= How to complete this task =
Retype the entries exactly. Include every line.

[Stored dataset items]
Start of Block

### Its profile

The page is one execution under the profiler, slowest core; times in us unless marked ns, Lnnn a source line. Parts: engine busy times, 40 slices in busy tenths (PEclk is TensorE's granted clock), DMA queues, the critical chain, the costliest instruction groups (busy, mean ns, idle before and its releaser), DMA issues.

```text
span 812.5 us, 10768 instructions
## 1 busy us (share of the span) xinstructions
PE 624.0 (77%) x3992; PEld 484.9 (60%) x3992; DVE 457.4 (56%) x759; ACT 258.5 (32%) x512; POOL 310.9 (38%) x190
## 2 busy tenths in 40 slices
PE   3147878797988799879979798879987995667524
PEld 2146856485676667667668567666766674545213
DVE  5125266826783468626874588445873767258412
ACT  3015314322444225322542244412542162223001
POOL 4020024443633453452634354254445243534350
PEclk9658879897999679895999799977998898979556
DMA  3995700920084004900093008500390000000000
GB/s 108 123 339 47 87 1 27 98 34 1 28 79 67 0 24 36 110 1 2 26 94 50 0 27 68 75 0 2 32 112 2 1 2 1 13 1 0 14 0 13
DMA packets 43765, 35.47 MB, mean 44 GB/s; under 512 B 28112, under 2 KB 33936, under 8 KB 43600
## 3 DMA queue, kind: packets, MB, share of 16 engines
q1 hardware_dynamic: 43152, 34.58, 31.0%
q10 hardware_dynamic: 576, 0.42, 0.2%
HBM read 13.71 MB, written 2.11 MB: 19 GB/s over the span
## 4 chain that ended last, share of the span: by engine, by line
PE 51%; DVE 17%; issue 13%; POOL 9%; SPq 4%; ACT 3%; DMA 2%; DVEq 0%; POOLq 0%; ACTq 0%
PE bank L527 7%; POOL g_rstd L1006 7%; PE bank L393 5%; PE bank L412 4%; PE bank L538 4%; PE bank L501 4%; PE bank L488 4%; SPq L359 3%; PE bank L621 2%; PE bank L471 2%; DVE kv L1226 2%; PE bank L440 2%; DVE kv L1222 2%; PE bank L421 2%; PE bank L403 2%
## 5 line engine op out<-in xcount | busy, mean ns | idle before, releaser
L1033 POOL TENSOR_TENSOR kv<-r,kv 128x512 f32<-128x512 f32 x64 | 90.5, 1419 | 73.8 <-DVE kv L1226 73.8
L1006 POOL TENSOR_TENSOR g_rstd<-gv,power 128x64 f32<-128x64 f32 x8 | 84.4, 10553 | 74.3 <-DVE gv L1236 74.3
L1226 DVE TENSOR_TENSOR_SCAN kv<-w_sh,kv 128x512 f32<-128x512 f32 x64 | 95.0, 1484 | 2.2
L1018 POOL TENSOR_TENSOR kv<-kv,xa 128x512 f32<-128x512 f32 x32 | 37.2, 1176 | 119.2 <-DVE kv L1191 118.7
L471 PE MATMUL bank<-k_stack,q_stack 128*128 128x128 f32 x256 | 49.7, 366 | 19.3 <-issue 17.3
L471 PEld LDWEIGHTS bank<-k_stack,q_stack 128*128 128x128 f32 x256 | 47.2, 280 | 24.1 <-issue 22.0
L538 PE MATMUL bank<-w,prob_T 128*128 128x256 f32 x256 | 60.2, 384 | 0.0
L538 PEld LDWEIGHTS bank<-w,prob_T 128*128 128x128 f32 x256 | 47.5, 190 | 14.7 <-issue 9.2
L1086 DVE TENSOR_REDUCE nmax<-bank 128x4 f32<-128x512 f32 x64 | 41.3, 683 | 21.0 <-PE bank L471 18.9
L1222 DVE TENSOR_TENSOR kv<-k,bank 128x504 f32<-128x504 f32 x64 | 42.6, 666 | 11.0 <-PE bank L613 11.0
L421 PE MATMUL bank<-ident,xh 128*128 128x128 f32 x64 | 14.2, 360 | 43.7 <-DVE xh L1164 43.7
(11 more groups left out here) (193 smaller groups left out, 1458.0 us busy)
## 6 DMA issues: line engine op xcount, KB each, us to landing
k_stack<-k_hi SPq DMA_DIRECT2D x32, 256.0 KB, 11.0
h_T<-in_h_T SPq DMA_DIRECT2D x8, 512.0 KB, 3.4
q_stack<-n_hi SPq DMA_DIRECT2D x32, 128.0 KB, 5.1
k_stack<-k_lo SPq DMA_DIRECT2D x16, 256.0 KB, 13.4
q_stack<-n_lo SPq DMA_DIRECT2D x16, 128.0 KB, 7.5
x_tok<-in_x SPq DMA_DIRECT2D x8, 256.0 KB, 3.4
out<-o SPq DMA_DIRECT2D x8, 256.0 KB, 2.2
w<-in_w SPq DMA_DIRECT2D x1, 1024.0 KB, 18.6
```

End of Block

= Written response =
### Its profile

The page is one execution under the profiler, slowest core; times in us unless marked ns, Lnnn a source line. Parts: engine busy times, 40 slices in busy tenths (PEclk is TensorE's granted clock), DMA queues, the critical chain, the costliest instruction groups (busy, mean ns, idle before and its releaser), DMA issues.

```text
span 812.5 us, 10768 instructions
## 1 busy us (share of the span) xinstructions
PE 624.0 (77%) x3992; PEld 484.9 (60%) x3992; DVE 457.4 (56%) x759; ACT 258.5 (32%) x512; POOL 310.9 (38%) x190
## 2 busy tenths in 40 slices
PE   3147878797988799879979798879987995667524
PEld 2146856485676667667668567666766674545213
DVE  5125266826783468626874588445873767258412
ACT  3015314322444225322542244412542162223001
POOL 4020024443633453452634354254445243534350
PEclk9658879897999679895999799977998898979556
DMA  3995700920084004900093008500390000000000
GB/s 108 123 339 47 87 1 27 98 34 1 28 79 67 0 24 36 110 1 2 26 94 50 0 27 68 75 0 2 32 112 2 1 2 1 13 1 0 14 0 13
DMA packets 43765, 35.47 MB, mean 44 GB/s; under 512 B 28112, under 2 KB 33936, under 8 KB 43600
## 3 DMA queue, kind: packets, MB, share of 16 engines
q1 hardware_dynamic: 43152, 34.58, 31.0%
q10 hardware_dynamic: 576, 0.42, 0.2%
HBM read 13.71 MB, written 2.11 MB: 19 GB/s over the span
## 4 chain that ended last, share of the span: by engine, by line
PE 51%; DVE 17%; issue 13%; POOL 9%; SPq 4%; ACT 3%; DMA 2%; DVEq 0%; POOLq 0%; ACTq 0%
PE bank L527 7%; POOL g_rstd L1006 7%; PE bank L393 5%; PE bank L412 4%; PE bank L538 4%; PE bank L501 4%; PE bank L488 4%; SPq L359 3%; PE bank L621 2%; PE bank L471 2%; DVE kv L1226 2%; PE bank L440 2%; DVE kv L1222 2%; PE bank L421 2%; PE bank L403 2%
## 5 line engine op out<-in xcount | busy, mean ns | idle before, releaser
L1033 POOL TENSOR_TENSOR kv<-r,kv 128x512 f32<-128x512 f32 x64 | 90.5, 1419 | 73.8 <-DVE kv L1226 73.8
L1006 POOL TENSOR_TENSOR g_rstd<-gv,power 128x64 f32<-128x64 f32 x8 | 84.4, 10553 | 74.3 <-DVE gv L1236 74.3
L1226 DVE TENSOR_TENSOR_SCAN kv<-w_sh,kv 128x512 f32<-128x512 f32 x64 | 95.0, 1484 | 2.2
L1018 POOL TENSOR_TENSOR kv<-kv,xa 128x512 f32<-128x512 f32 x32 | 37.2, 1176 | 119.2 <-DVE kv L1191 118.7
L471 PE MATMUL bank<-k_stack,q_stack 128*128 128x128 f32 x256 | 49.7, 366 | 19.3 <-issue 17.3
L471 PEld LDWEIGHTS bank<-k_stack,q_stack 128*128 128x128 f32 x256 | 47.2, 280 | 24.1 <-issue 22.0
L538 PE MATMUL bank<-w,prob_T 128*128 128x256 f32 x256 | 60.2, 384 | 0.0
L538 PEld LDWEIGHTS bank<-w,prob_T 128*128 128x128 f32 x256 | 47.5, 190 | 14.7 <-issue 9.2
L1086 DVE TENSOR_REDUCE nmax<-bank 128x4 f32<-128x512 f32 x64 | 41.3, 683 | 21.0 <-PE bank L471 18.9
L1222 DVE TENSOR_TENSOR kv<-k,bank 128x504 f32<-128x504 f32 x64 | 42.6, 666 | 11.0 <-PE bank L613 11.0
L421 PE MATMUL bank<-ident,xh 128*128 128x128 f32 x64 | 14.2, 360 | 43.7 <-DVE xh L1164 43.7
(11 more groups left out here) (193 smaller groups left out, 1458.0 us busy)
## 6 DMA issues: line engine op xcount, KB each, us to landing
k_stack<-k_hi SPq DMA_DIRECT2D x32, 256.0 KB, 11.0
h_T<-in_h_T SPq DMA_DIRECT2D x8, 512.0 KB, 3.4
q_stack<-n_hi SPq DMA_DIRECT2D x32, 128.0 KB, 5.1
k_stack<-k_lo SPq DMA_DIRECT2D x16, 256.0 KB, 13.4
q_stack<-n_lo SPq DMA_DIRECT2D x16, 128.0 KB, 7.5
x_tok<-in_x SPq DMA_DIRECT2D x8, 256.0 KB, 3.4
out<-o SPq DMA_DIRECT2D x8, 256.0 KB, 2.2
w<-in_w SPq DMA_DIRECT2D x1, 1024.0 KB, 18.6
```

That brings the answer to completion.